Below are the records; copy each line in them that holds the word "span".

Source material »
◇ ◇ ◇ ◇ ◇
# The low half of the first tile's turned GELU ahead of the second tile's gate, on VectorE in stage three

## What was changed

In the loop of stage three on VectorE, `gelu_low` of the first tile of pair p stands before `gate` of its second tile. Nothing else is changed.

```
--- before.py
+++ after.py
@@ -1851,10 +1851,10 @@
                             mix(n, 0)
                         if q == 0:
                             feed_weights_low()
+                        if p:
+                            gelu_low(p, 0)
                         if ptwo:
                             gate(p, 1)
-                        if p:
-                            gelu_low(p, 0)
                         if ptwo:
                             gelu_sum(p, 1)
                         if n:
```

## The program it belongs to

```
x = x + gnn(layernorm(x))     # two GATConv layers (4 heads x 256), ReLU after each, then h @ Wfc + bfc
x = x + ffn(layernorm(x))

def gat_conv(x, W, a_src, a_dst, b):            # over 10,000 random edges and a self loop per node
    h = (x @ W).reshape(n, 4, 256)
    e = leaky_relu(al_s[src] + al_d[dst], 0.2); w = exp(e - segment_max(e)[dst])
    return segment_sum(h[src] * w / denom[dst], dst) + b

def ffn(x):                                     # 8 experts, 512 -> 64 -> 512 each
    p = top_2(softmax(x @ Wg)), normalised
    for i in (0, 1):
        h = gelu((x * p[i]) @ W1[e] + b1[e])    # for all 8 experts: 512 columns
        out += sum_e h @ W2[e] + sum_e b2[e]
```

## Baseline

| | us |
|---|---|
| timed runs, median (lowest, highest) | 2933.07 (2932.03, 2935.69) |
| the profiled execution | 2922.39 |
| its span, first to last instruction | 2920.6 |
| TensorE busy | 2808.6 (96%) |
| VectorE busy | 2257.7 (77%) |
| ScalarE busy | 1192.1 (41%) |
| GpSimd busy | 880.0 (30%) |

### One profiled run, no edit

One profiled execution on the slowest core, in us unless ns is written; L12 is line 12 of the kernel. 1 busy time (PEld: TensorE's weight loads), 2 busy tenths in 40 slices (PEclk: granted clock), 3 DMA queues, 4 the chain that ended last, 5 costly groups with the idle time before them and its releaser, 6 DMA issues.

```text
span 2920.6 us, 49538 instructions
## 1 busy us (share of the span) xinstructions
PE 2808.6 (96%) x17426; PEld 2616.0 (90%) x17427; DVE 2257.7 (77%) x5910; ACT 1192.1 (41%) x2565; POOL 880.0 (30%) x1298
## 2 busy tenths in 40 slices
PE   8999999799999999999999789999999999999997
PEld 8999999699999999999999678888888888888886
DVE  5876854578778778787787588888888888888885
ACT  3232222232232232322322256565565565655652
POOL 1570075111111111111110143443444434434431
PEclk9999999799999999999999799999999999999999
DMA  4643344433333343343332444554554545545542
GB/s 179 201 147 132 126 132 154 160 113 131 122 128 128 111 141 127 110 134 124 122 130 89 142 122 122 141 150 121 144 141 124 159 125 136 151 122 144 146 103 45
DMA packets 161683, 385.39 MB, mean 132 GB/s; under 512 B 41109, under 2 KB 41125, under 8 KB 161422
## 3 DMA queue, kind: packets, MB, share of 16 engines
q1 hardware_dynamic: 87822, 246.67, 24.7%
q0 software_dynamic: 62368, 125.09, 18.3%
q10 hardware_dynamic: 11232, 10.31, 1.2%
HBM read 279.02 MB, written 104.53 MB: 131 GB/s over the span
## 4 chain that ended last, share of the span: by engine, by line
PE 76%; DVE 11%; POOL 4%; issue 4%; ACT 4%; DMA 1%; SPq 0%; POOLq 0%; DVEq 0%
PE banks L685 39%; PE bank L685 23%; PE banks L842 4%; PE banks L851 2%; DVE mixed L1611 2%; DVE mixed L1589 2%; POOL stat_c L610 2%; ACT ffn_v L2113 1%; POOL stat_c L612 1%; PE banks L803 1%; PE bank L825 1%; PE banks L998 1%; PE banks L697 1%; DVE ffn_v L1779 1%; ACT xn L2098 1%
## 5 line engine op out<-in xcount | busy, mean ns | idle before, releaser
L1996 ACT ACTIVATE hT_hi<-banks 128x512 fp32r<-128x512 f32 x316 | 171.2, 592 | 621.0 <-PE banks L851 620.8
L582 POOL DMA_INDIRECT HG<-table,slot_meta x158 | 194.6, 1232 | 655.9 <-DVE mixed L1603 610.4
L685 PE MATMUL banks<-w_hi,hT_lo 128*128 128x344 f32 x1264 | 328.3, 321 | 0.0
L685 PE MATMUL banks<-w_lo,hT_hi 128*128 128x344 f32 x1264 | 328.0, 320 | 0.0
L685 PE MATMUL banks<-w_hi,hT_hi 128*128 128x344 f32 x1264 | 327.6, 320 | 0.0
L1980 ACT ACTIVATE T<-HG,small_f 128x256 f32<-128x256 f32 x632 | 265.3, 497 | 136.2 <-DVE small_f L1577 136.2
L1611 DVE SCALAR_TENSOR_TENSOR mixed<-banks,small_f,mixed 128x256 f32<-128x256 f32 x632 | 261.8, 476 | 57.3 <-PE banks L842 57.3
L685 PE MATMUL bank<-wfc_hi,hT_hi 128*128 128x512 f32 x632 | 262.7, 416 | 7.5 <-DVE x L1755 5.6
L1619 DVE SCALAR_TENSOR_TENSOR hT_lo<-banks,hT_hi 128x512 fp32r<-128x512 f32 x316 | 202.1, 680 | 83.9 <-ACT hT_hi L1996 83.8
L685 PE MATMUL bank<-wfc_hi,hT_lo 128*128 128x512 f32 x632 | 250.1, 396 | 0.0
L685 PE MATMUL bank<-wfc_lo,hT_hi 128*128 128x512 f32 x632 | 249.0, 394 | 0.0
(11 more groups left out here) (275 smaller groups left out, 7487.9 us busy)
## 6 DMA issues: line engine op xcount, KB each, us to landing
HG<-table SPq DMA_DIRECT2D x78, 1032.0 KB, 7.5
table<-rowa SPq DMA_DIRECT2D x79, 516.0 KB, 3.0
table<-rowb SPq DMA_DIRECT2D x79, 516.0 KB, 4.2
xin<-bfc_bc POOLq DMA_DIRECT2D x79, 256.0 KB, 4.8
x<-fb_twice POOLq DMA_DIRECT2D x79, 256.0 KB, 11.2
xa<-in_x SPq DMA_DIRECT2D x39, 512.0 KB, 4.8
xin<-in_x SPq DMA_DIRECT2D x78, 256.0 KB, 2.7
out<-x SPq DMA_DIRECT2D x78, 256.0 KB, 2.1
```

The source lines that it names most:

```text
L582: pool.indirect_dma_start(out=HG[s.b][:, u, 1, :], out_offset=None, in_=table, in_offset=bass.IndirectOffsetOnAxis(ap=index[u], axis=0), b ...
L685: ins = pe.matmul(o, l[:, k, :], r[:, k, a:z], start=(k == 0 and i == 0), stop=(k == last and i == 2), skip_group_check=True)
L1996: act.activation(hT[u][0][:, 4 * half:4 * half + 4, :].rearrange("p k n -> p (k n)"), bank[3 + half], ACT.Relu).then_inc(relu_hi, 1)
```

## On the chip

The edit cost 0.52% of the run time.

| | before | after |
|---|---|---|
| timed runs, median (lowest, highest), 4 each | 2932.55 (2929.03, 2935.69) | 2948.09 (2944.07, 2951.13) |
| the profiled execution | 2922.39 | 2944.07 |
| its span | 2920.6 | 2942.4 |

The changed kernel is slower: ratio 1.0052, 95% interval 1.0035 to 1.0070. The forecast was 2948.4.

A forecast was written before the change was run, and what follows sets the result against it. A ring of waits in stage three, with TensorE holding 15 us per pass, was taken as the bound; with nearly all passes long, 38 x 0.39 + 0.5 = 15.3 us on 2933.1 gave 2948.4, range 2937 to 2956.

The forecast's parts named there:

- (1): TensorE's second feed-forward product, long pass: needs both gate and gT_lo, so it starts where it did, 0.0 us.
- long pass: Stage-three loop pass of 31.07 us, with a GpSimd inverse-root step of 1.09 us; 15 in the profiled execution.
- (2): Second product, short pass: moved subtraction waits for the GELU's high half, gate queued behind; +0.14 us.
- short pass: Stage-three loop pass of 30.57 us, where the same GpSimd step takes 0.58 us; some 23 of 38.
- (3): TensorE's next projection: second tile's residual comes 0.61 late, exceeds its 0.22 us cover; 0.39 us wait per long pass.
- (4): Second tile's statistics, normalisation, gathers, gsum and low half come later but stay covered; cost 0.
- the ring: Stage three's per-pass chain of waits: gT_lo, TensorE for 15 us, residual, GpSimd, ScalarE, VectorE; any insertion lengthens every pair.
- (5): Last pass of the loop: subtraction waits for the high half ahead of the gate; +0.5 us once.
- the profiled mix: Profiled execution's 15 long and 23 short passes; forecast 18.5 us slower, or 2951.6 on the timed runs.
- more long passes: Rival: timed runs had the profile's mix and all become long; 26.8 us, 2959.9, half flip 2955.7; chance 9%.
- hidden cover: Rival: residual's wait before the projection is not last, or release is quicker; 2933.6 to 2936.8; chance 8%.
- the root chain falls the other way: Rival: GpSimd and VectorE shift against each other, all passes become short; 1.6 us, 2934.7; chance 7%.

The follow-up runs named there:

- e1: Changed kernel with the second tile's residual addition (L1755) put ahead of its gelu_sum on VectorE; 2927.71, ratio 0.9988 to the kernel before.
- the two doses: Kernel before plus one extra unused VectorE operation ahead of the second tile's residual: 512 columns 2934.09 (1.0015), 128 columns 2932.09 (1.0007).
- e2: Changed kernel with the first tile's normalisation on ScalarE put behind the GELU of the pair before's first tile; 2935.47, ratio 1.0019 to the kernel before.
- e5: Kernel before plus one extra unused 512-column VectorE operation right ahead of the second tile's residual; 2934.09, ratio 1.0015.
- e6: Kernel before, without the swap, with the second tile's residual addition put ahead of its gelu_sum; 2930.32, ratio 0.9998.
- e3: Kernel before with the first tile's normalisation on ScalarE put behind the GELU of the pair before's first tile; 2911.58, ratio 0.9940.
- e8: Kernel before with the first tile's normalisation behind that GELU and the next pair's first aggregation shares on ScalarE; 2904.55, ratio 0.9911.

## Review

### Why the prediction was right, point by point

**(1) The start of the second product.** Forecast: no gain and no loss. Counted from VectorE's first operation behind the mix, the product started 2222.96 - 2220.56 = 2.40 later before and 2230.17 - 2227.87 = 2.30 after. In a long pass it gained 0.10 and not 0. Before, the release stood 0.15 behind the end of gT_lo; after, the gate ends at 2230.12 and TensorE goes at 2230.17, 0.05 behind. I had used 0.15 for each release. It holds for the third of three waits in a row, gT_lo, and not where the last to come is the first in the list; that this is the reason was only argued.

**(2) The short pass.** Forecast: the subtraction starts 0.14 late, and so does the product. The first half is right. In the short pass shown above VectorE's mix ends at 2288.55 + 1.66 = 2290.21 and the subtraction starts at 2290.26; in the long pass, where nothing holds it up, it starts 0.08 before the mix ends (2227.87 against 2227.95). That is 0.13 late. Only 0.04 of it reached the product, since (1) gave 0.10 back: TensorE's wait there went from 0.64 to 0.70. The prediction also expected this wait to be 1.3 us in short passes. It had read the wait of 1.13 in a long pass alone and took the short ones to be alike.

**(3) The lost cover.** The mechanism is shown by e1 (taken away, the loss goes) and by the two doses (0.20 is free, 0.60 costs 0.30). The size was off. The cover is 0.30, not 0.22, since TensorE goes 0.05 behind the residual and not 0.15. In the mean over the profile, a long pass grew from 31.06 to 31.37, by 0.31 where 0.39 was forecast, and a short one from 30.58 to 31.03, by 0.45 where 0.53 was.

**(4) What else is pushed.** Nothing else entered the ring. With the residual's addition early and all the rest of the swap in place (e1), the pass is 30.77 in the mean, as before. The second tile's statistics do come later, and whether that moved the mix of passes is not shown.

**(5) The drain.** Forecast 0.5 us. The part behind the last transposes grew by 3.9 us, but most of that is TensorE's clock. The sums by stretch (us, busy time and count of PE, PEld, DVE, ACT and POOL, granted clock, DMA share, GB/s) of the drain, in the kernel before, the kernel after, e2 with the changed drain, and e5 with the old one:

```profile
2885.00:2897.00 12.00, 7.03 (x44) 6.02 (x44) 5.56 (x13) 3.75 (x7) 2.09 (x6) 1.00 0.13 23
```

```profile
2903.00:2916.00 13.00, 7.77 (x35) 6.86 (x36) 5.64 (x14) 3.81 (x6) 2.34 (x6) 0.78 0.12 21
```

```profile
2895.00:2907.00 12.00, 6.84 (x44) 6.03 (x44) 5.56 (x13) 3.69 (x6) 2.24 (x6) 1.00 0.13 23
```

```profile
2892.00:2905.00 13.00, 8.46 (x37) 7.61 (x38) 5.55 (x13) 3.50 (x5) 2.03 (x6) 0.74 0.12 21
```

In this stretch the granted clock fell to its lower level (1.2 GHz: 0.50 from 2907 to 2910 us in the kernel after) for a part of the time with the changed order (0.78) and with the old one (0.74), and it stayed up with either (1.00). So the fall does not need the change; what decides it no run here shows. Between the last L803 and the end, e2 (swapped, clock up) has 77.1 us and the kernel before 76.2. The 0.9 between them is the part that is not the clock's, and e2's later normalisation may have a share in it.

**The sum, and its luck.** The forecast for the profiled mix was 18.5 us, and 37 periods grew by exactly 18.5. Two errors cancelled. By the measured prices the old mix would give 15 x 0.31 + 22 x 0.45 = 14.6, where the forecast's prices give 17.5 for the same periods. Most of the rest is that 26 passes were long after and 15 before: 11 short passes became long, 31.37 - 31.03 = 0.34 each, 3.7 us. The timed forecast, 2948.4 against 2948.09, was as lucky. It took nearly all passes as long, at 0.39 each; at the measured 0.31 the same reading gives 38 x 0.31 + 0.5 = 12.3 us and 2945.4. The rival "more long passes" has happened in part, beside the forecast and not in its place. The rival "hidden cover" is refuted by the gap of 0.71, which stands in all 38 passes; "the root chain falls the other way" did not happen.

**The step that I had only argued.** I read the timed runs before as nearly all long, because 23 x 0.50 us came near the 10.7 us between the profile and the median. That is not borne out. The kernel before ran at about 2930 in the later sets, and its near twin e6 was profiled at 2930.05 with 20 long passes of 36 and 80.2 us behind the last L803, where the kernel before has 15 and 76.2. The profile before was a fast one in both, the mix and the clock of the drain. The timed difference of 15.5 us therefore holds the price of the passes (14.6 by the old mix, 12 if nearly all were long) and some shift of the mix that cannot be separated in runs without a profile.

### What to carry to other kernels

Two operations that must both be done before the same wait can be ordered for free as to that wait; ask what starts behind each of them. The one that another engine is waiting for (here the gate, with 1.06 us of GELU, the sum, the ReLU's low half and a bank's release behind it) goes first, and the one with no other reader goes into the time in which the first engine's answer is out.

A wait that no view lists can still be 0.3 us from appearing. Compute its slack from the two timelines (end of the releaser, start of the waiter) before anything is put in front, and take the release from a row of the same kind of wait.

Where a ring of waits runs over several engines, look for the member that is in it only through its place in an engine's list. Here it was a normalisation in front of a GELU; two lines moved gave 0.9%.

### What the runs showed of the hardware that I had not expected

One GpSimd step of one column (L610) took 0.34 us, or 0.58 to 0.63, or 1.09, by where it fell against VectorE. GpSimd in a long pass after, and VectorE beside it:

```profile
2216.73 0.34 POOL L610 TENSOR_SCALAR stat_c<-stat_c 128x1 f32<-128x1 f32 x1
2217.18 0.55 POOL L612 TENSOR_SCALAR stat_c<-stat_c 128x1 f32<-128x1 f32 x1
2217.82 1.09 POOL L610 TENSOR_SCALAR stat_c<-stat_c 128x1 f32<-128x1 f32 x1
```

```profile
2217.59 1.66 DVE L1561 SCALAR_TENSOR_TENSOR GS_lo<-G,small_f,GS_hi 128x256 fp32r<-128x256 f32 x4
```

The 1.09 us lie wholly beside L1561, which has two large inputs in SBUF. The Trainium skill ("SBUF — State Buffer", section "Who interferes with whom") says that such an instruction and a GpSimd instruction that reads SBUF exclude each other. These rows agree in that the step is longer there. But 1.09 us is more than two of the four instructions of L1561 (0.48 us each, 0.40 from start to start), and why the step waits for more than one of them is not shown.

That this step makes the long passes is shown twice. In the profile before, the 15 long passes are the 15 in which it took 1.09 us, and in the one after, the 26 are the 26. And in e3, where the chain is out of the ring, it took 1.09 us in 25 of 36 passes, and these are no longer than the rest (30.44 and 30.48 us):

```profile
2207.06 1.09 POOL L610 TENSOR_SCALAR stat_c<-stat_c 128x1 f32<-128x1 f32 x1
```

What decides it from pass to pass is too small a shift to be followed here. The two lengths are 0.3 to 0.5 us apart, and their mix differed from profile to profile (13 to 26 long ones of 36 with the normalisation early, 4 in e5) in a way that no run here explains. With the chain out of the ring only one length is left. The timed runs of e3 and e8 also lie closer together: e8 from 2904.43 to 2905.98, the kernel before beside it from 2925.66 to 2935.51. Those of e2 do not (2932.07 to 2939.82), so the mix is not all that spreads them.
◇ ◇ ◇ ◇ ◇
Result for this task »
| its span, first to last instruction | 2920.6 |
span 2920.6 us, 49538 instructions
## 1 busy us (share of the span) xinstructions
HBM read 279.02 MB, written 104.53 MB: 131 GB/s over the span
## 4 chain that ended last, share of the span: by engine, by line
| its span | 2920.6 | 2942.4 |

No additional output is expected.